BEGIN Supplied data

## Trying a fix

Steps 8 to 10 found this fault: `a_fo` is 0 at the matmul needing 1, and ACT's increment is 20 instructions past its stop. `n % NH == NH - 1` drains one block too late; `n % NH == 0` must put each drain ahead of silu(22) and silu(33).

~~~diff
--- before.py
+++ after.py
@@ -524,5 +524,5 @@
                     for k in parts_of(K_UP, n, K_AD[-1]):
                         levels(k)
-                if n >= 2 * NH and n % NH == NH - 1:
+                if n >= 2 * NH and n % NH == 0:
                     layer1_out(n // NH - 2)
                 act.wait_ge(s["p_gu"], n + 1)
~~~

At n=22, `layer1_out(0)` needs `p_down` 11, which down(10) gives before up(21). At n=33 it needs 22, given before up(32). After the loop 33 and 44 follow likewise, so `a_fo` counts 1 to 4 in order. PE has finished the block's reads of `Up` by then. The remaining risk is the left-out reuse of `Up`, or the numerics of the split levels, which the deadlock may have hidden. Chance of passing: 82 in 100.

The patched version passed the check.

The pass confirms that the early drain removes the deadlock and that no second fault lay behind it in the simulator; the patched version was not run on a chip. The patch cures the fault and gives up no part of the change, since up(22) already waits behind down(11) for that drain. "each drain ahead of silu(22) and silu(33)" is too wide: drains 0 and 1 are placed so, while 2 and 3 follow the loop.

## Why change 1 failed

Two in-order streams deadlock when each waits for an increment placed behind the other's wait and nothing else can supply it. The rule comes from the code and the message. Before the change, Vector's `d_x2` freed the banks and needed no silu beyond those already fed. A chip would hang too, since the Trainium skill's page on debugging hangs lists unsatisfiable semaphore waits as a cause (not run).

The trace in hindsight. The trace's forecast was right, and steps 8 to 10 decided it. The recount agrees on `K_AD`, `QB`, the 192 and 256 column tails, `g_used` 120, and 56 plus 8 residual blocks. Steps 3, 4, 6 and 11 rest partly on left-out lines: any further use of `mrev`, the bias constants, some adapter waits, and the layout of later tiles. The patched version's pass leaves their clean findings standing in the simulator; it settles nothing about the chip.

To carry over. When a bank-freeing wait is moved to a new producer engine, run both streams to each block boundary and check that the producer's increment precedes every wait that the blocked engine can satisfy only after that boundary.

END Supplied data

Task to complete =
Up to and including the last line of the listing above, copy exactly every line from the one that contains "## Why change 1 failed" onward; leave out all others.

Response =
## Why change 1 failed

Two in-order streams deadlock when each waits for an increment placed behind the other's wait and nothing else can supply it. The rule comes from the code and the message. Before the change, Vector's `d_x2` freed the banks and needed no silu beyond those already fed. A chip would hang too, since the Trainium skill's page on debugging hangs lists unsatisfiable semaphore waits as a cause (not run).

The trace in hindsight. The trace's forecast was right, and steps 8 to 10 decided it. The recount agrees on `K_AD`, `QB`, the 192 and 256 column tails, `g_used` 120, and 56 plus 8 residual blocks. Steps 3, 4, 6 and 11 rest partly on left-out lines: any further use of `mrev`, the bias constants, some adapter waits, and the layout of later tiles. The patched version's pass leaves their clean findings standing in the simulator; it settles nothing about the chip.

To carry over. When a bank-freeing wait is moved to a new producer engine, run both streams to each block boundary and check that the producer's increment precedes every wait that the blocked engine can satisfy only after that boundary.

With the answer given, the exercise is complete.